No judgment structure available for this case.

IN THE HIGH COURT OF NEW ZEALAND WELLINGTON REGISTRY

I TE KŌTI MATUA O AOTEAROA TE WHANGANUI-A-TARA ROHE

CIV-2021-485-729

[2022] NZHC 2119

BETWEEN

BRENDON MURRAY MCMICHAEL

Plaintiff

AND

THE ATTORNEY-GENERAL

Defendant

Hearing: 9 August 2022

Appearances:

C J Nicholls for Plaintiff

S B McCusker for Defendant

Judgment:

24 August 2022


JUDGMENT OF ASSOCIATE JUDGE JOHNSTON


Introduction

[1]    In this proceeding, the plaintiff sues the Attorney-General on behalf of the Minister of Health. The plaintiff says that the Crown, through the Minister, failed to provide a forensic health report ordered by the District Court following the plaintiff being charged with a serious offending, with the practical result that the plaintiff spent longer in prison on remand. He contends that this constituted a breach by the Crown of s 25(b) of the New Zealand Bill of Rights Act 1990 (NZBORA), and he seeks declaratory relief pursuant to the Declaratory Judgments Act 1908, NZBORA damages, and costs.

[2]    The proceeding was commenced in November 2021. A defence was ultimately entered on 20 April 2022. On 9 May 2022 the plaintiff served a notice requiring the defendant to answer interrogatories. On 19 May 2022 the defendant filed and served this application pursuant to rr 8.36 and 8.40 of the High Court Rules 2016 for an order

MCMICHAEL v THE ATTORNEY-GENERAL [2022] NZHC 2119 [24 August 2022]

‘limiting’ the interrogatories (or rather that the defendant should not have to respond to them at all), supported by an affidavit sworn by Phillip Knipe, who is the Ministry of Health’s Chief Legal Advisor. On 27 May 2022 the plaintiff filed an amended statement of claim. Originally the plaintiff claimed nominal damages of $1,000. The amended claim introduced a further claim for exemplary damages of $20,000.  On  31 May 2022 the plaintiff filed and served a notice of opposition to the defendant’s application. This is supported by a memorandum from counsel. Finally, the defendant filed and served a second affidavit sworn by Mr Knipe responding to the plaintiff’s notice of opposition and Mr Nicholls’ memorandum.

[3]    Interrogatories are governed by Part 8 subpart 2 of the High Court Rules 2016 (rr 8.34–8.46). Although r 8.34 is expressed in very general terms – entitling a party to give notice to another party to answer interrogatories relating to matters in question in the proceeding – certain principles are well established:

(a)The process only entitles the interrogating party to information that is relevant to one or more issue in the case, relevance of course being determined by the pleadings.

(b)The Court must be satisfied that the information being sought exists. Interrogatories are not a process which entitle party to require another to create information. All a party is ever obliged to do is provide information that is already within its possession or power.

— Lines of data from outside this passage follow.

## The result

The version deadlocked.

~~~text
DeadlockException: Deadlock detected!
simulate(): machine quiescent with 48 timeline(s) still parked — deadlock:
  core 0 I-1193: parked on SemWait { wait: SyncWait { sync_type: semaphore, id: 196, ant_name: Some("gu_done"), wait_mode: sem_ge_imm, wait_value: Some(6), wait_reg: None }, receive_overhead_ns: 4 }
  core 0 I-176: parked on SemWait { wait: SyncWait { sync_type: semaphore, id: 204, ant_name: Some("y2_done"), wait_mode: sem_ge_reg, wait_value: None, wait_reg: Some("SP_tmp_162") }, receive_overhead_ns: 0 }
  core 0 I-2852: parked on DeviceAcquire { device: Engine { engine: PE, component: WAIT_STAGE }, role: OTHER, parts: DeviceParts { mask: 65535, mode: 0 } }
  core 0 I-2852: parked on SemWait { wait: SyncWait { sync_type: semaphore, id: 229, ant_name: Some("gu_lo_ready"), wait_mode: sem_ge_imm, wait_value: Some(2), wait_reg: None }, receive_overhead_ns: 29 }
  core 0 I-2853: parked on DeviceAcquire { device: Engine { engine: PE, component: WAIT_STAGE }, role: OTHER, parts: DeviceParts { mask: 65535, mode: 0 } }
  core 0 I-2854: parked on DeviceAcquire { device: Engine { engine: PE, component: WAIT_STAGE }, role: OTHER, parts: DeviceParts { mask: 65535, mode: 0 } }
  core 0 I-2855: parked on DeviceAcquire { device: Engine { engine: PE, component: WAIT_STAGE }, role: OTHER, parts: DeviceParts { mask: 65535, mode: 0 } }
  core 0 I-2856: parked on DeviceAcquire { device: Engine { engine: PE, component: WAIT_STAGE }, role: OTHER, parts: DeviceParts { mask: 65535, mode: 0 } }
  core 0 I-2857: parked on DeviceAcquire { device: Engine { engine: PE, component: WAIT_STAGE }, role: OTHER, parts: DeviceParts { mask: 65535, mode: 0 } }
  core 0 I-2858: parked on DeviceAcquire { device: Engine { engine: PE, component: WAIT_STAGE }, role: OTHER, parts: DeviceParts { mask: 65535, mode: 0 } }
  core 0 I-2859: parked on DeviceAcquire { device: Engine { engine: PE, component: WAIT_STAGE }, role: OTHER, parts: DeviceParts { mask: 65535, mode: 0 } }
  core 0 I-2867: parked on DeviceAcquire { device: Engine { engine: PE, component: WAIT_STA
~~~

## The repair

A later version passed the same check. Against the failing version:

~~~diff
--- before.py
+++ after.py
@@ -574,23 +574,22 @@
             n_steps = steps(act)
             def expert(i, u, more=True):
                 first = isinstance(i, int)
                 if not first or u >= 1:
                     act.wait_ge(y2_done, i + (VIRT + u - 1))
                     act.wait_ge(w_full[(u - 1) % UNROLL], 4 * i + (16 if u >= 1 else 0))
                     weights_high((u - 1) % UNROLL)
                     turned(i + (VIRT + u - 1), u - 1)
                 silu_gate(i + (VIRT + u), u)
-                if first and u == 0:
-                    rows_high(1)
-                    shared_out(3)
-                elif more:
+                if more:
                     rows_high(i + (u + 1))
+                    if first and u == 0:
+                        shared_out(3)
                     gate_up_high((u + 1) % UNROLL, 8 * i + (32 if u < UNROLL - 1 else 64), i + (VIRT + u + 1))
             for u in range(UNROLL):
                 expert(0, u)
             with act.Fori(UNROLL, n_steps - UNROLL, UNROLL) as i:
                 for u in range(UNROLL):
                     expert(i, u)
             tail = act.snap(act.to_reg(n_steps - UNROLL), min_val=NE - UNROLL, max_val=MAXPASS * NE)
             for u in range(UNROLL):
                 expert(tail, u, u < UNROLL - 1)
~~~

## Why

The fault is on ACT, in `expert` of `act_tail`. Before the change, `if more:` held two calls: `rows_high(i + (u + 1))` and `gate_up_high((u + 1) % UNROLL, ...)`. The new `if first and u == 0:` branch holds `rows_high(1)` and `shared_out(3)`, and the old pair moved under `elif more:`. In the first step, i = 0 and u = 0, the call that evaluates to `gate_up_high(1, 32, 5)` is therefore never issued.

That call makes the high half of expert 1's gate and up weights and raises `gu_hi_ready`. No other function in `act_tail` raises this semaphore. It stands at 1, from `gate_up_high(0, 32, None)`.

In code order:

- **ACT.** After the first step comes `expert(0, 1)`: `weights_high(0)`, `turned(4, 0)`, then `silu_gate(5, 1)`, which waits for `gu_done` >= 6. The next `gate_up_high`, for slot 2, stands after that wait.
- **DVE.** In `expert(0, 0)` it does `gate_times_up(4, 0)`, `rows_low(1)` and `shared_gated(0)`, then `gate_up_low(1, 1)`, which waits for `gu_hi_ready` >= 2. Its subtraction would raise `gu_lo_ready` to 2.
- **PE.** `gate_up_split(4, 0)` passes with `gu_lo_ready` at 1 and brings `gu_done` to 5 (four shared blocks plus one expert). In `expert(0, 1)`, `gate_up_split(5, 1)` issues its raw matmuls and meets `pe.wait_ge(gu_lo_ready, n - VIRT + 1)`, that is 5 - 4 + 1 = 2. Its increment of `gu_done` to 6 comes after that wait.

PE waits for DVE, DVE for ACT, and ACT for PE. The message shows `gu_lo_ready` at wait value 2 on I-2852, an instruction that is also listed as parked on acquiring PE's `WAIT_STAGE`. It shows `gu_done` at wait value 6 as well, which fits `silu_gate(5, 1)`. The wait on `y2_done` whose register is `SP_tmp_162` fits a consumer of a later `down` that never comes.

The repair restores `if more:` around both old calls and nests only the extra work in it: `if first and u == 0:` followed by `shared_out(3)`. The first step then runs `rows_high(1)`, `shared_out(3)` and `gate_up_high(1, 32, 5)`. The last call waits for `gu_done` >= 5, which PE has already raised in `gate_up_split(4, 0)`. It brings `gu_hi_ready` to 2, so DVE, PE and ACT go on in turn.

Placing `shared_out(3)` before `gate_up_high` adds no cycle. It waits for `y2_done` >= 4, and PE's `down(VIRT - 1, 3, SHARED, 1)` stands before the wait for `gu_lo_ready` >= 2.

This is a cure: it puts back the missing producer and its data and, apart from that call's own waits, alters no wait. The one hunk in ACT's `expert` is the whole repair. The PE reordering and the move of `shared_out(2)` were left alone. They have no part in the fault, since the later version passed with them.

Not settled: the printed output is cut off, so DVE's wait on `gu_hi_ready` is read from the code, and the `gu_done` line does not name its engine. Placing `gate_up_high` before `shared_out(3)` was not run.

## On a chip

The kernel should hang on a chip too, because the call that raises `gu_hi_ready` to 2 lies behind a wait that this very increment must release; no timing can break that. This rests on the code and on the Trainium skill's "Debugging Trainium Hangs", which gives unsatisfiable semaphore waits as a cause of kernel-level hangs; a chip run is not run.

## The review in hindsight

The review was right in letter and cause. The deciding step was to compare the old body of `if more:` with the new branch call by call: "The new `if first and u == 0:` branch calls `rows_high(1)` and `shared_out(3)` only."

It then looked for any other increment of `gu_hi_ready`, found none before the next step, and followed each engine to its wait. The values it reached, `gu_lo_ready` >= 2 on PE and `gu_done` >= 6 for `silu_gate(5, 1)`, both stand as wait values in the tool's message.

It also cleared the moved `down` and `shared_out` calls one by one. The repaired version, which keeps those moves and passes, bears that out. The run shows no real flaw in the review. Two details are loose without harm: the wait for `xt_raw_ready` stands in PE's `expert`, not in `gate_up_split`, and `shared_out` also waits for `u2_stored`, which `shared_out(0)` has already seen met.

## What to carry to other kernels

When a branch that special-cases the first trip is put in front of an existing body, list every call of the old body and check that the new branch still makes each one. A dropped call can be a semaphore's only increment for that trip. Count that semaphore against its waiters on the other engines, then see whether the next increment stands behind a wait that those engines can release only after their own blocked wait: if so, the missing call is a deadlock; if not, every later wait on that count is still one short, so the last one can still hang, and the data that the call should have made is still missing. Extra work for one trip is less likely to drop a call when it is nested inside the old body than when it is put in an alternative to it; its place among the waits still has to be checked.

(c)Vexatious or oppressive interrogatories will not be sanctioned. The notions of vexatiousness and oppressiveness are different. Vexatiousness involves asking interrogatories for an ulterior or otherwise illegitimate purpose which would constitute an abuse of process. Oppressiveness is a more nuanced idea. It introduces the principle of proportionality. The Court will not sanction interrogatories, the answering of which would impose upon the party being interrogated a burden which is disproportionate to the potential value of the interrogatories.

[4]    The interrogatories that the plaintiff wishes the defendant to answer are as follows:

1.Do you have the power to obtain from the DHBs that provide forensic mental health services to persons charged with criminal offences in New Zealand (“defendants”) (“the DHBs”) information about the numbers of assessment reports pursuant to section 38(1) if the Criminal Procedure (Mentally Impaired Person) Act 2003 (“reports”) in any particular year that the DHBs have been requested to provide to any Court of New Zealand from the DHBs and then been completed and filed with a Court?

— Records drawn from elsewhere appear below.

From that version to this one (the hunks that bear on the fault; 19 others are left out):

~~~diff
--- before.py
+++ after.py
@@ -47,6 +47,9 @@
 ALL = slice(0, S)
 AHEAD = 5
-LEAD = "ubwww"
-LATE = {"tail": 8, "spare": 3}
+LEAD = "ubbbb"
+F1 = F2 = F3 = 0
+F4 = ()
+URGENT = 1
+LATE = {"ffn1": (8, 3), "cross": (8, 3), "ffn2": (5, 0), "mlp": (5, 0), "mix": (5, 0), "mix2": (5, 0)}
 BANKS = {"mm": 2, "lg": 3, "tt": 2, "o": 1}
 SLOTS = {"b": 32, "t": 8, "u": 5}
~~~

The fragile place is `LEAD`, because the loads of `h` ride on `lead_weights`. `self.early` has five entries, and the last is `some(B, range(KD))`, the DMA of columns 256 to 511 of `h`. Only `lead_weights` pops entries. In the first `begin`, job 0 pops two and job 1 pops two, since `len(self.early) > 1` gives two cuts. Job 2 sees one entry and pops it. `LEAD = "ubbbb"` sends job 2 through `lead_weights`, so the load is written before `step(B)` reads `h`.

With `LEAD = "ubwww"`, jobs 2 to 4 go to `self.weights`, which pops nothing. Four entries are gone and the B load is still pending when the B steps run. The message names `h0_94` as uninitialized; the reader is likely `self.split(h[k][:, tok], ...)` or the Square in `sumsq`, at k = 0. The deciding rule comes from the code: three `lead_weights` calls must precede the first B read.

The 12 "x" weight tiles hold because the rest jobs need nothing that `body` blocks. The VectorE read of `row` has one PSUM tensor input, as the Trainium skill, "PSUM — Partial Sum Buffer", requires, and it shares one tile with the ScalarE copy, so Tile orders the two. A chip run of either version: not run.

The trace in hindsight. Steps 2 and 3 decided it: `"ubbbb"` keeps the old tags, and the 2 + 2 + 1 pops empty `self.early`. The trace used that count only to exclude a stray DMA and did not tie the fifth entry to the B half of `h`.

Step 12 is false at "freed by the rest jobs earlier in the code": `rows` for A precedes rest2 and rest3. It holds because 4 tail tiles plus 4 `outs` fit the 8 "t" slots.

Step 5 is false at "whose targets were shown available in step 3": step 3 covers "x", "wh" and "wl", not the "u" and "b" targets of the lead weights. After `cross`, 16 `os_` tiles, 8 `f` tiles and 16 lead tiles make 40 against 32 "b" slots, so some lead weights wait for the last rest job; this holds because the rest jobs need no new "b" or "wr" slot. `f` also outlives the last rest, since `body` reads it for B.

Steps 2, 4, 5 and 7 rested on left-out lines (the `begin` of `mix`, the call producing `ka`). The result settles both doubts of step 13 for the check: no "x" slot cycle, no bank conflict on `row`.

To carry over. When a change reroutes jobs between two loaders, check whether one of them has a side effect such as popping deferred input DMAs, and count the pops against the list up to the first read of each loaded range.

2.If the answer to (1) is yes, in each of the past 5 calendar years (2017, 2018, 2019, 2020, 2021) please provide information as to:

(a)How many defendants each year have required reports to be completed by the DHBs? and

(b)In each year, what is the shortest, longest and average period of initial timeframe granted to the DHBs by a Court to file reports about a defendant? (where “the initial timeframe” is the period of days from the date the request is made by the Court to the date when the report/s are due for filing by the DHB in Court)

(c)In each year, what is the shortest, longest and average period of initial timeframe where the defendant has been remanded in custody or to hospital or secure facility?

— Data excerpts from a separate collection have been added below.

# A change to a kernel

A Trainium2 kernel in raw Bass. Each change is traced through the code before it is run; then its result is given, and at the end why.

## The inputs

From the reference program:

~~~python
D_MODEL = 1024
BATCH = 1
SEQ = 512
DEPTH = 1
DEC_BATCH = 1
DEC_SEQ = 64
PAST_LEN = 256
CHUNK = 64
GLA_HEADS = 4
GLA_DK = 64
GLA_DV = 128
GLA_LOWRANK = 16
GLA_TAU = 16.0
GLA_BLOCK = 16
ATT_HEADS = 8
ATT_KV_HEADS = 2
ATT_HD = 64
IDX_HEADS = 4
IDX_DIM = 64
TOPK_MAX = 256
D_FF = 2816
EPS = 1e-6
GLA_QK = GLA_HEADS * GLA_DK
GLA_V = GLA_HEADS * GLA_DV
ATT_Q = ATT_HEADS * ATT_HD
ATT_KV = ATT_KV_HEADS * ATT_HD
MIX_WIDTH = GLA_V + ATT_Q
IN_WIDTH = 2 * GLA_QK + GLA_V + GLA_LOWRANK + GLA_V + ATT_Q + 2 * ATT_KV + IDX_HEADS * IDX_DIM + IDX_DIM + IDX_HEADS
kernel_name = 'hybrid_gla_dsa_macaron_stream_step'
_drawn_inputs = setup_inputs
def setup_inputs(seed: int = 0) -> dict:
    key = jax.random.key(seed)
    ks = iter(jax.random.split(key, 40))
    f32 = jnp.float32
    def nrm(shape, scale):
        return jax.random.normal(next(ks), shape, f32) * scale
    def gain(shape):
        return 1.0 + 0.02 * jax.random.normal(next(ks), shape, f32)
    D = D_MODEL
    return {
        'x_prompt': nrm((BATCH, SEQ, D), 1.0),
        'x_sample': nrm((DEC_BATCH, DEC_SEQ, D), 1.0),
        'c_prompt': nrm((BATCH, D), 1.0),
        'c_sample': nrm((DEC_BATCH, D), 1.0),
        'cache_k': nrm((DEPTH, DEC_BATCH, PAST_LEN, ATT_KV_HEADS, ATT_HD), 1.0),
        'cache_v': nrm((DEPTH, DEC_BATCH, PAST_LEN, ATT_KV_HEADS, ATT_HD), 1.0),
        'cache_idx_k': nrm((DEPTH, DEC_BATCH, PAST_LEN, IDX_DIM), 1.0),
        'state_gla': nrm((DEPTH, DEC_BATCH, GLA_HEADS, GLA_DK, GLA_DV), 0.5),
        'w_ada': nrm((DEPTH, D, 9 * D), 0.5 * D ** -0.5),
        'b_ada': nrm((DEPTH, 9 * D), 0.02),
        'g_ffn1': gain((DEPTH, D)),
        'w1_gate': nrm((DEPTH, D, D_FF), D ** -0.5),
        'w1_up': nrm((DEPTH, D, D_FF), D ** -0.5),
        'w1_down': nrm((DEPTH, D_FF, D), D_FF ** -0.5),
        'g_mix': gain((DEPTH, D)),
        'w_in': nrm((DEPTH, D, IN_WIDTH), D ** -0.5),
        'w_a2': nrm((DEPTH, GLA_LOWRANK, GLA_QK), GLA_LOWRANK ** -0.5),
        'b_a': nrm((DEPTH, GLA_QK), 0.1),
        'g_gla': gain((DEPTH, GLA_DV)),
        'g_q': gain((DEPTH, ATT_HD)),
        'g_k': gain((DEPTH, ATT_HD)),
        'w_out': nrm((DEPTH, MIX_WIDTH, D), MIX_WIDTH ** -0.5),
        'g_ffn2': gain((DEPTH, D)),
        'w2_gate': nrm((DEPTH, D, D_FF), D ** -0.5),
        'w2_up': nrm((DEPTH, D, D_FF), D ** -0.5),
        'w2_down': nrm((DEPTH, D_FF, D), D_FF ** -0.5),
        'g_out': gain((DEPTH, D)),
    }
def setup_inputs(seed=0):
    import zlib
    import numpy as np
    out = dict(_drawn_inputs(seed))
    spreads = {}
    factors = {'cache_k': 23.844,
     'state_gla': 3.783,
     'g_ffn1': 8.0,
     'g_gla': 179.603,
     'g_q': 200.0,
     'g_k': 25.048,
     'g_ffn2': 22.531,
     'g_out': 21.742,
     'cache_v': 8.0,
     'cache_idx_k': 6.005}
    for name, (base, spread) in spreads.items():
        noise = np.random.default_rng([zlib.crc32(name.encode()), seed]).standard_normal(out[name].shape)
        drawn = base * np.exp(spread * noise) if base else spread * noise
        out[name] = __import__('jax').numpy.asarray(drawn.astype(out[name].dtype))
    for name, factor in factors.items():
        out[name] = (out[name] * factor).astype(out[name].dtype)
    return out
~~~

(d)In each year, what is the shortest, longest and average period of the initial timeframe where a defendant is on bail?

(e)In each year, what is the shortest, longest and average period of time to complete reports? (with the completion time being the time period in days from when reports about a defendant are first requested to when those reports are filed by the DHBs in court)?

(f)In each year, what has been the shortest, longest and average period of time to complete and file reports where the defendant has been remanded in custody, hospital or secure facility?

(g)In each year, what has been the shortest, longest and average period of time to complete and file reports where the defendant has been on bail?

(h)In each year, how many defendants have not had their report/s completed within the initial timeframe set by the Court?

(i)In each year, how many defendants have not had their report/s completed by the initial timeframe set by the Court (when the defendant has been on bail)?

(j)In each year, how many defendants have not had their report/s completed by the initial timeframe set by the Court (when the defendant has been remanded in custody or hospital or other secure facility)?

(k)In each year, what is the percentage of defendants who’s reports have not been completed within the initial timeframe?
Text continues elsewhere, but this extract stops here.